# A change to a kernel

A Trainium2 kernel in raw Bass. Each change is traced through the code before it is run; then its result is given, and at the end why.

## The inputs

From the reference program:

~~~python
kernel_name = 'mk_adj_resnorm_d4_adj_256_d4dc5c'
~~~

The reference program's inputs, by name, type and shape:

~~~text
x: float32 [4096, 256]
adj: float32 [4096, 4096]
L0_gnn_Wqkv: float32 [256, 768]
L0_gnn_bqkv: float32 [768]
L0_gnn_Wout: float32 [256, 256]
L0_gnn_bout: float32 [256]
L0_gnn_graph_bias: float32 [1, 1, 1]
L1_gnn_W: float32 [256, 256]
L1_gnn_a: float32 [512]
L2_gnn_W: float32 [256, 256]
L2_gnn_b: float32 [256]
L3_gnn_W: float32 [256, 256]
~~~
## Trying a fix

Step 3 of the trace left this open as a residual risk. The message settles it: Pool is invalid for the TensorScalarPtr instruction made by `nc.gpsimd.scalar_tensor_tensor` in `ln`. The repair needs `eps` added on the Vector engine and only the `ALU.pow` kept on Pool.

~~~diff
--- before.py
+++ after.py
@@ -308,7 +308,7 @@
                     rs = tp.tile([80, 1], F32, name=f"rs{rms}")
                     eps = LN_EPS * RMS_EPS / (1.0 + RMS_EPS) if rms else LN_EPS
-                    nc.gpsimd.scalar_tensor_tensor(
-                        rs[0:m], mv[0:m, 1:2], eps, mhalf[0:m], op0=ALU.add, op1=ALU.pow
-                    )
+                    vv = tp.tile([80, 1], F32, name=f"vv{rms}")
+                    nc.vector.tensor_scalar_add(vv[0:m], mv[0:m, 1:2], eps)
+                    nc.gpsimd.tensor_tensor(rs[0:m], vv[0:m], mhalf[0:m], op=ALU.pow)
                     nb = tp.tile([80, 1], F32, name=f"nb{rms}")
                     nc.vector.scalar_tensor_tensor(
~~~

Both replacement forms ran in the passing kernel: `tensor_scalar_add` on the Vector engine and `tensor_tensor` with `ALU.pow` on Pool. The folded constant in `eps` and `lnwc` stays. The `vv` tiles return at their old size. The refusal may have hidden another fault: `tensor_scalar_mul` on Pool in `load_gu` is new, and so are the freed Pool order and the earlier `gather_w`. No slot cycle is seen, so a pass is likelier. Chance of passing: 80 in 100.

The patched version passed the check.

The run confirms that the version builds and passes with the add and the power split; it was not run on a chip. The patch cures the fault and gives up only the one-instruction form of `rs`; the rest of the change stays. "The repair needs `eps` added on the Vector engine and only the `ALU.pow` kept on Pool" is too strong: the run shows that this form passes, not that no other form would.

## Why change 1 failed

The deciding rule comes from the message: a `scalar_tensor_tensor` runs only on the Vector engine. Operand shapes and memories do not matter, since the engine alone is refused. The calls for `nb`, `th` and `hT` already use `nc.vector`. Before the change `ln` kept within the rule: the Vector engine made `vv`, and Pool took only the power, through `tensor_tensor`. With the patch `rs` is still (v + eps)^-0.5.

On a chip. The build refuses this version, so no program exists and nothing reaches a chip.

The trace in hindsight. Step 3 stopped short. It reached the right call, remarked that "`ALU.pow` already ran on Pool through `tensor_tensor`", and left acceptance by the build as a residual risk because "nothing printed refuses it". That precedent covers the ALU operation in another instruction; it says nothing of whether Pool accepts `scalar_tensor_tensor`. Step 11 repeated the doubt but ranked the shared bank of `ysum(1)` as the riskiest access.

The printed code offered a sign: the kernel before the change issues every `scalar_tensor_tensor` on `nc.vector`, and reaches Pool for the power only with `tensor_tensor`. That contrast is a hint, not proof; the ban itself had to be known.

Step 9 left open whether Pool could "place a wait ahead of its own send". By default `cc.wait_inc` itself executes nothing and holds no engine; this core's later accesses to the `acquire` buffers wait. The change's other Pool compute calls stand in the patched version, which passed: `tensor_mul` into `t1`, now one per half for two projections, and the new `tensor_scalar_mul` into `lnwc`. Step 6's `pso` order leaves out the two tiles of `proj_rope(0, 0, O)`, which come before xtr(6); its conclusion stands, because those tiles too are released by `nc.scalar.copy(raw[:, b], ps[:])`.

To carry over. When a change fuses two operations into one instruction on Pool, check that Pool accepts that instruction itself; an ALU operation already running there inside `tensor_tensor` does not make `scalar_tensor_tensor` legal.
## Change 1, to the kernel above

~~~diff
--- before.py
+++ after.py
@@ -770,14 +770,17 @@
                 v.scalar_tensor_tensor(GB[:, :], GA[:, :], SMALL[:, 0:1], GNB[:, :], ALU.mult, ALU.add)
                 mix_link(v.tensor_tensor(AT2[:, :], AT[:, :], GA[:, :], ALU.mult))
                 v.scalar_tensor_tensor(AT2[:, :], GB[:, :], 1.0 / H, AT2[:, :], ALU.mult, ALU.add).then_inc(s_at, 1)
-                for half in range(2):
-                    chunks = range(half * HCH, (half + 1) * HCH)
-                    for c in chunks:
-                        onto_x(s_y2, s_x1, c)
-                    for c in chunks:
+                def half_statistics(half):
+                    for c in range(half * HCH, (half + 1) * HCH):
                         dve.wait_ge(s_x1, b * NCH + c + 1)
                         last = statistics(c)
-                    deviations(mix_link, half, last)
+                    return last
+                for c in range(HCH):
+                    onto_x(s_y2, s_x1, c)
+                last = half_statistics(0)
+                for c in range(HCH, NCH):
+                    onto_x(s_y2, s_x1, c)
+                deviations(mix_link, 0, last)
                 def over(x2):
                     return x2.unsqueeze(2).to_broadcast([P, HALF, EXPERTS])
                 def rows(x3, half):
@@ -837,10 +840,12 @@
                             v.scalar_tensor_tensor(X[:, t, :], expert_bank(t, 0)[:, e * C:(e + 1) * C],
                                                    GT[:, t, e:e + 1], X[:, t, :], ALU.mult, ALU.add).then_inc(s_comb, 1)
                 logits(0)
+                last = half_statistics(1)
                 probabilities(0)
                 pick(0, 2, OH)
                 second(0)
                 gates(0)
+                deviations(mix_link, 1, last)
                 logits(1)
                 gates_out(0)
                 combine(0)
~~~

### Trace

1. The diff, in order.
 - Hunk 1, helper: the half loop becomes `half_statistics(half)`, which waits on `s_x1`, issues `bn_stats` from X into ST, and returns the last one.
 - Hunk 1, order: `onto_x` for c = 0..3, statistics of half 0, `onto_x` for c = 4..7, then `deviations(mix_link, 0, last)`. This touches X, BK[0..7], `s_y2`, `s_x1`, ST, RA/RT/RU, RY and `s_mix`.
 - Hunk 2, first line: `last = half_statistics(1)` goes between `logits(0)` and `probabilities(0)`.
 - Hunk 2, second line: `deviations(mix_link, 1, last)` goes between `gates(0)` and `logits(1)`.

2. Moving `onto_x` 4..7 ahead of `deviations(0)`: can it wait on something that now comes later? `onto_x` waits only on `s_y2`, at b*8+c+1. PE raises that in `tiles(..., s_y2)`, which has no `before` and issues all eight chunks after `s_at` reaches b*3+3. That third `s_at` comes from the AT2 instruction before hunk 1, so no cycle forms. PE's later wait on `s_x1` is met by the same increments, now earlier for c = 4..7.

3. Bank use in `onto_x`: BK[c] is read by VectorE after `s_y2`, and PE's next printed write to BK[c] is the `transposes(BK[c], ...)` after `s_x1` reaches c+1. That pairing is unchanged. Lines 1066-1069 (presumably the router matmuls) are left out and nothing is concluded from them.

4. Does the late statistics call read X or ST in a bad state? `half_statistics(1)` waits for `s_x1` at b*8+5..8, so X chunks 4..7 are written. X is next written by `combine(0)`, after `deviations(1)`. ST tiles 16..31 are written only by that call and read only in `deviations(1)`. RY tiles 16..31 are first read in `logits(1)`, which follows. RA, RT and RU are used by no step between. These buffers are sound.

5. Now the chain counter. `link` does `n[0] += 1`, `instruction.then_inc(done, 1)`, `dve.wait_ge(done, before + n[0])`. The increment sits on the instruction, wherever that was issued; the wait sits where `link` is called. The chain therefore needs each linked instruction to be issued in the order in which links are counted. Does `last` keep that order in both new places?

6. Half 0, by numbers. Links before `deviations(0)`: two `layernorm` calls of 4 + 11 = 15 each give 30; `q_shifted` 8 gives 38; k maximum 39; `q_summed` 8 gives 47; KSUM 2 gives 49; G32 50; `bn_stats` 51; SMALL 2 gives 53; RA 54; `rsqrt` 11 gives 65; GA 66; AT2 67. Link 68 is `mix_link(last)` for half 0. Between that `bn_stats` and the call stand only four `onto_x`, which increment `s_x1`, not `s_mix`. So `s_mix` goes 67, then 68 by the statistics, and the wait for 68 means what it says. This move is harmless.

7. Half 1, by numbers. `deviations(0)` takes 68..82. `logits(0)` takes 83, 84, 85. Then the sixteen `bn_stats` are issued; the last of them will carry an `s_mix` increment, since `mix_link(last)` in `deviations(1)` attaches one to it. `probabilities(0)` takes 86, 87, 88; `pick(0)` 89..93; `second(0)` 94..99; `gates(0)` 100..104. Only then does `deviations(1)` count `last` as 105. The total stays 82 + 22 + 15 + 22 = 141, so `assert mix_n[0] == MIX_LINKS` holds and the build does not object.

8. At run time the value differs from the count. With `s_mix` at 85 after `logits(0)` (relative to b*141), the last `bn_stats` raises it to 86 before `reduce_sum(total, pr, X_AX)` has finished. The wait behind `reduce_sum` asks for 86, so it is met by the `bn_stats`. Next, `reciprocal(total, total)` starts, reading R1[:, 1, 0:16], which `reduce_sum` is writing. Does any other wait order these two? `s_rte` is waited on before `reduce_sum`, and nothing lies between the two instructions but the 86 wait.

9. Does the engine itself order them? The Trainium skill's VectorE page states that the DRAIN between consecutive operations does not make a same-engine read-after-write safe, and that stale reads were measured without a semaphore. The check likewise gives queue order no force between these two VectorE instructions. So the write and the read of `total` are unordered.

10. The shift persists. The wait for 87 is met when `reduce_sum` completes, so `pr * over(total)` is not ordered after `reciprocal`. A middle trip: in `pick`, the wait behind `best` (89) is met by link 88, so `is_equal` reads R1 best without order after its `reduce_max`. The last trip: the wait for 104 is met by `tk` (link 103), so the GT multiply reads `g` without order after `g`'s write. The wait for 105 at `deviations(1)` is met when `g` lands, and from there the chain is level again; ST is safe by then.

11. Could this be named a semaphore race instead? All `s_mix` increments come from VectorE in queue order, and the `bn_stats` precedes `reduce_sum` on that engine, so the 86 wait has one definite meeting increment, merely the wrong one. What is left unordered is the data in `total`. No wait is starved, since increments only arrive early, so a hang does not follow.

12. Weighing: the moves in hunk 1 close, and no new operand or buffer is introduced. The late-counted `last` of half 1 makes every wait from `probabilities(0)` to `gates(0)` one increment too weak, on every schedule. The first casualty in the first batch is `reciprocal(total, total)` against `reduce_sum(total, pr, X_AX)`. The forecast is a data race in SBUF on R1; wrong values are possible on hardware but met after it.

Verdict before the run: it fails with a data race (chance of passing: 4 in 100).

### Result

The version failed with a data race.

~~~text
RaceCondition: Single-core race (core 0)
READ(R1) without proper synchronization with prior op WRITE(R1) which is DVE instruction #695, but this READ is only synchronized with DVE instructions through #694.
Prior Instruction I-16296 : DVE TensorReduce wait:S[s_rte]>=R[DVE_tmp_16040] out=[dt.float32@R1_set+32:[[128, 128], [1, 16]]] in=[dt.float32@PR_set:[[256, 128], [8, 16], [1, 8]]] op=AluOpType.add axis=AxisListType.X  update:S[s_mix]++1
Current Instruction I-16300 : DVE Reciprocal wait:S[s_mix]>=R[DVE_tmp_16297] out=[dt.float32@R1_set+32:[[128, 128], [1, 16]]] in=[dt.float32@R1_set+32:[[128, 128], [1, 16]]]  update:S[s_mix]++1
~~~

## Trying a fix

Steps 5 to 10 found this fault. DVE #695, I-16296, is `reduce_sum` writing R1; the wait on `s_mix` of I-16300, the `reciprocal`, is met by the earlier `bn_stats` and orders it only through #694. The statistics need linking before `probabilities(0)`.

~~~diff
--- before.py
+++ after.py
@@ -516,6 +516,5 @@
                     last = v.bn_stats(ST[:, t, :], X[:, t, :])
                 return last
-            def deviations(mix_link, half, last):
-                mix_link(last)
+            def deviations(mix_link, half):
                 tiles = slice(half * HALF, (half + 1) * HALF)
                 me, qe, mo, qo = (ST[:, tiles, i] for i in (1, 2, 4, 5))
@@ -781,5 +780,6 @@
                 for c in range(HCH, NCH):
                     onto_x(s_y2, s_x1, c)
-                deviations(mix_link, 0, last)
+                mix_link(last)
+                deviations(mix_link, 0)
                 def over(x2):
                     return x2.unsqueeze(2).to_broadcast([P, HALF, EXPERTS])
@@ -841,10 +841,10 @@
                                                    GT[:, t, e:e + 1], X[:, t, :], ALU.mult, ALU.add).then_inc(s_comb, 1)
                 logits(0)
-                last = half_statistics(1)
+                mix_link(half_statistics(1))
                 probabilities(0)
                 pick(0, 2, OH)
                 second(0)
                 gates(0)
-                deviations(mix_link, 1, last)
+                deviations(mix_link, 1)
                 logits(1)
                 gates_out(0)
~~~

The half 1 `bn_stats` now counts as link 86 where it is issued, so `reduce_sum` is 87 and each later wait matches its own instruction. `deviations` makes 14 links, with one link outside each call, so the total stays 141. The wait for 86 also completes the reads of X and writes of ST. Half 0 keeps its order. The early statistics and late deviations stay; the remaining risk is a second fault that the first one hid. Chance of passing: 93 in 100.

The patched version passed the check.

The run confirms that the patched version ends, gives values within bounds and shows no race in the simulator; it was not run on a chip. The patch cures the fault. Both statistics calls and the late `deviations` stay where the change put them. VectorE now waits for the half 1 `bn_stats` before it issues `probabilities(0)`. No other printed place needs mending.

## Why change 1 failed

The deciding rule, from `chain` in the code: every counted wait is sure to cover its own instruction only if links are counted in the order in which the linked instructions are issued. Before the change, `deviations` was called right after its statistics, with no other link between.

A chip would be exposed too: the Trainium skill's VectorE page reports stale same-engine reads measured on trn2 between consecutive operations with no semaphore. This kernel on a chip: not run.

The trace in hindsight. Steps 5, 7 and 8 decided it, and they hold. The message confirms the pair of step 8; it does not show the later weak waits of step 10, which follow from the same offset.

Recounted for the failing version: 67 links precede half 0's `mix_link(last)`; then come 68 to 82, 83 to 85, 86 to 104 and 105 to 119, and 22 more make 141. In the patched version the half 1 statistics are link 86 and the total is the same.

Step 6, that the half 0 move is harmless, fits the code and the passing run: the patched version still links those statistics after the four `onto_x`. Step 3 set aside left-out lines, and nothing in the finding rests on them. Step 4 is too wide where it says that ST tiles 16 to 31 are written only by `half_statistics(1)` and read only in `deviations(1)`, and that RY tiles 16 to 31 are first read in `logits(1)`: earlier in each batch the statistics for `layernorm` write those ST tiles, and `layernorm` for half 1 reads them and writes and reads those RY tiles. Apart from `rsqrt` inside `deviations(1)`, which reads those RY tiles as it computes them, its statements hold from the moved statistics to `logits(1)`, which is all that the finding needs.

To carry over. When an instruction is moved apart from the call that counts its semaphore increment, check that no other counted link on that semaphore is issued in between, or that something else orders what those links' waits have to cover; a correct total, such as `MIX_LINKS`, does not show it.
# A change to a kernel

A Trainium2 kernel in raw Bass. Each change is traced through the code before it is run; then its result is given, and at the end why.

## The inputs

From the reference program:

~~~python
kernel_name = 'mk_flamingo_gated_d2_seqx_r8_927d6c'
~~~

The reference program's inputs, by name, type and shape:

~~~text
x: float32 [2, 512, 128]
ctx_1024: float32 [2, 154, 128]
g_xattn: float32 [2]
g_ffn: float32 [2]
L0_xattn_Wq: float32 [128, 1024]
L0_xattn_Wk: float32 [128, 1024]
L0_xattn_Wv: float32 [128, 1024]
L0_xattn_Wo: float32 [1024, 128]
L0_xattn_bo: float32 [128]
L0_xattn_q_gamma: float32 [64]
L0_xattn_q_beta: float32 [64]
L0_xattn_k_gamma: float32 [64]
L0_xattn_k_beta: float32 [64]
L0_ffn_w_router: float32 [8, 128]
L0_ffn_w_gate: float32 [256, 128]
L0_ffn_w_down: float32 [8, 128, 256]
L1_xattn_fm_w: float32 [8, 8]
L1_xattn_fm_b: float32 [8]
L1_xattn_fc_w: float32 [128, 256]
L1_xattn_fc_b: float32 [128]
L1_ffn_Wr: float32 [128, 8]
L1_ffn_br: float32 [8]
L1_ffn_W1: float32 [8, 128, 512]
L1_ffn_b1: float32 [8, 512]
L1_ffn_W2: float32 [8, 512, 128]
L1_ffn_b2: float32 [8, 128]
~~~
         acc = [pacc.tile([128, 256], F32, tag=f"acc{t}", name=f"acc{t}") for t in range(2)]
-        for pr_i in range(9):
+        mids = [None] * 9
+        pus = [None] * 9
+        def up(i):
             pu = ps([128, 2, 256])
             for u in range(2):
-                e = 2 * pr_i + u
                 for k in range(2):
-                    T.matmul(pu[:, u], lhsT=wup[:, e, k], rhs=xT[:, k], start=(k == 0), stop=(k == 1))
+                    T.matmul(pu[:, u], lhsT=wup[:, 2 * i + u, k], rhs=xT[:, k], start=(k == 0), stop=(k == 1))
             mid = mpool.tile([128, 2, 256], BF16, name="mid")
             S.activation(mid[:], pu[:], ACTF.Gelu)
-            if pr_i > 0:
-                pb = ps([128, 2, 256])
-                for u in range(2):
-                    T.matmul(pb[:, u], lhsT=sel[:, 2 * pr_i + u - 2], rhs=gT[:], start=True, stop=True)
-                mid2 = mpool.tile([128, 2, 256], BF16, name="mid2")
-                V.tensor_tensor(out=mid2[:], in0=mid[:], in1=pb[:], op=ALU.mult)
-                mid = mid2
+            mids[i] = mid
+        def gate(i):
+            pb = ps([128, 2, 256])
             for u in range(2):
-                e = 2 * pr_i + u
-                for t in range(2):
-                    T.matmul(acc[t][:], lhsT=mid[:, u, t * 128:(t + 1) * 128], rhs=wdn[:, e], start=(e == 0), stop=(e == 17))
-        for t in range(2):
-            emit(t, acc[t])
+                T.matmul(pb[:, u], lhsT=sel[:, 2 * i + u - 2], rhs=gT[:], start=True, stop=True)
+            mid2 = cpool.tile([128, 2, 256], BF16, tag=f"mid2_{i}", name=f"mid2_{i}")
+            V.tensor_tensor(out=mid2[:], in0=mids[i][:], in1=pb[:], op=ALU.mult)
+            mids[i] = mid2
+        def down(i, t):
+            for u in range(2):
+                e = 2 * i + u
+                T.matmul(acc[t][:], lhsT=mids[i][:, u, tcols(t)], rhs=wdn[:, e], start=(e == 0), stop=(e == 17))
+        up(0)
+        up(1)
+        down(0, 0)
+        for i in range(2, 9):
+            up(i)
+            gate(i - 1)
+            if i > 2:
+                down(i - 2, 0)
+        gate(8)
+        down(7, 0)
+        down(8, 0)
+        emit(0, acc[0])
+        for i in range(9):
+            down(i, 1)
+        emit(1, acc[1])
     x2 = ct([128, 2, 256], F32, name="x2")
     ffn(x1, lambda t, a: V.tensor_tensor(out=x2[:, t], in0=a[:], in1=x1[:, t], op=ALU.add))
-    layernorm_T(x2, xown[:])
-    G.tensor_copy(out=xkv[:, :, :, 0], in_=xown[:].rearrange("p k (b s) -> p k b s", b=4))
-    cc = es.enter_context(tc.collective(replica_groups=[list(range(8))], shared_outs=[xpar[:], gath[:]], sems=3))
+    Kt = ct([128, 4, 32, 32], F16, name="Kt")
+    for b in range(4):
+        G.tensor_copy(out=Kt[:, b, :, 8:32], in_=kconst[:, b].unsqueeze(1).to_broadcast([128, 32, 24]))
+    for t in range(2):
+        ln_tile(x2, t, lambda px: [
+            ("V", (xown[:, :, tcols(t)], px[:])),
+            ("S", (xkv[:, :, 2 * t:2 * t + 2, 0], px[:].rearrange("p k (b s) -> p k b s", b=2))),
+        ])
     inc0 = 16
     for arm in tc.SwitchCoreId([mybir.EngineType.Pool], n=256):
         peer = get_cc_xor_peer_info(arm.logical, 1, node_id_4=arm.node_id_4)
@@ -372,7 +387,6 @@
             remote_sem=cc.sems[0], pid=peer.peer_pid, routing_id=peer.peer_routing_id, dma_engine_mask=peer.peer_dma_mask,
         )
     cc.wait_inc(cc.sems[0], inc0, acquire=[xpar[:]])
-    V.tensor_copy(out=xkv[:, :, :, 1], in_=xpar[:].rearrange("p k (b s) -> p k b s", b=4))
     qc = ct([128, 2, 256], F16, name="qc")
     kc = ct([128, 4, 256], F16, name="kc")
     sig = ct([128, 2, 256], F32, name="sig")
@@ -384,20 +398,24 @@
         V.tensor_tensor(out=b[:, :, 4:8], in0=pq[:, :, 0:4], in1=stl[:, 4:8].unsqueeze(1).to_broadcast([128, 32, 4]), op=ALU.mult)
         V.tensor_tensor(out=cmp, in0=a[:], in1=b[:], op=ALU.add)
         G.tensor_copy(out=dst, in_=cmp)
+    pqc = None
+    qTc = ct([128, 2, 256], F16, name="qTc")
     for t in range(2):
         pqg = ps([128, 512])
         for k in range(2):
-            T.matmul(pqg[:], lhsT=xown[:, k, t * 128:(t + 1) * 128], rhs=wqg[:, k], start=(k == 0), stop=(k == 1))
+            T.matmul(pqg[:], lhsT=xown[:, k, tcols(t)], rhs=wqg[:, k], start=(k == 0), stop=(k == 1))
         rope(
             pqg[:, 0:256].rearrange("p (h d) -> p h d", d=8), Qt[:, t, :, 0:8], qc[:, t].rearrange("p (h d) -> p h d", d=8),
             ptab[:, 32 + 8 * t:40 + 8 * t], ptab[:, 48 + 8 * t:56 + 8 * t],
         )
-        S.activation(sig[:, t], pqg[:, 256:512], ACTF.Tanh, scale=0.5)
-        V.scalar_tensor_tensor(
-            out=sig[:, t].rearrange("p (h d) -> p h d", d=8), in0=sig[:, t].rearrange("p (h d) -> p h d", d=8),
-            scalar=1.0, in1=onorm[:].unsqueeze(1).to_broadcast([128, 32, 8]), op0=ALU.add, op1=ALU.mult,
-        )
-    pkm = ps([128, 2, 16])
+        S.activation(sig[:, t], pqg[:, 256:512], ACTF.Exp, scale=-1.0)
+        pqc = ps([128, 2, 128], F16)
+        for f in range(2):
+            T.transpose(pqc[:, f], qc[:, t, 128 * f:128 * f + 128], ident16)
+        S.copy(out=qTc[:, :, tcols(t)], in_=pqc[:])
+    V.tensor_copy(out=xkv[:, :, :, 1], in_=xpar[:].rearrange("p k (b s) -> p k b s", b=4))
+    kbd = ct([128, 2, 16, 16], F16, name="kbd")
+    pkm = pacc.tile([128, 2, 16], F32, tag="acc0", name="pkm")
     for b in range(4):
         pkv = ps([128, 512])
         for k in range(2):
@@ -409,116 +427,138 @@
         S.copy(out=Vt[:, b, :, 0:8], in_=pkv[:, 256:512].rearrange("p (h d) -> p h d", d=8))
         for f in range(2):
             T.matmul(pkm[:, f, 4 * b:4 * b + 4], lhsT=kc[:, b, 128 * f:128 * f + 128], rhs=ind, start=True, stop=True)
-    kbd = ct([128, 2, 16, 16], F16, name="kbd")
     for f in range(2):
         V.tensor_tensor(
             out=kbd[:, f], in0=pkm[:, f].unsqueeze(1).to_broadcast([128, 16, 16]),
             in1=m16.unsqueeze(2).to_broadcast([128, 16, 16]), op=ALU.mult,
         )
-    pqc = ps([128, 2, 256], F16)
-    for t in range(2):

= = = =

▶ **Brief**
Where a line of the records has the string "already", copy that line.

▶ **Solution**
The deciding rule comes from the message: a `scalar_tensor_tensor` runs only on the Vector engine. Operand shapes and memories do not matter, since the engine alone is refused. The calls for `nb`, `th` and `hT` already use `nc.vector`. Before the change `ln` kept within the rule: the Vector engine made `vv`, and Pool took only the power, through `tensor_tensor`. With the patch `rs` is still (v + eps)^-0.5.
The trace in hindsight. Step 3 stopped short. It reached the right call, remarked that "`ALU.pow` already ran on Pool through `tensor_tensor`", and left acceptance by the build as a residual risk because "nothing printed refuses it". That precedent covers the ALU operation in another instruction; it says nothing of whether Pool accepts `scalar_tensor_tensor`. Step 11 repeated the doubt but ranked the shared bank of `ysum(1)` as the riskiest access.
To carry over. When a change fuses two operations into one instruction on Pool, check that Pool accepts that instruction itself; an ALU operation already running there inside `tensor_tensor` does not make `scalar_tensor_tensor` legal.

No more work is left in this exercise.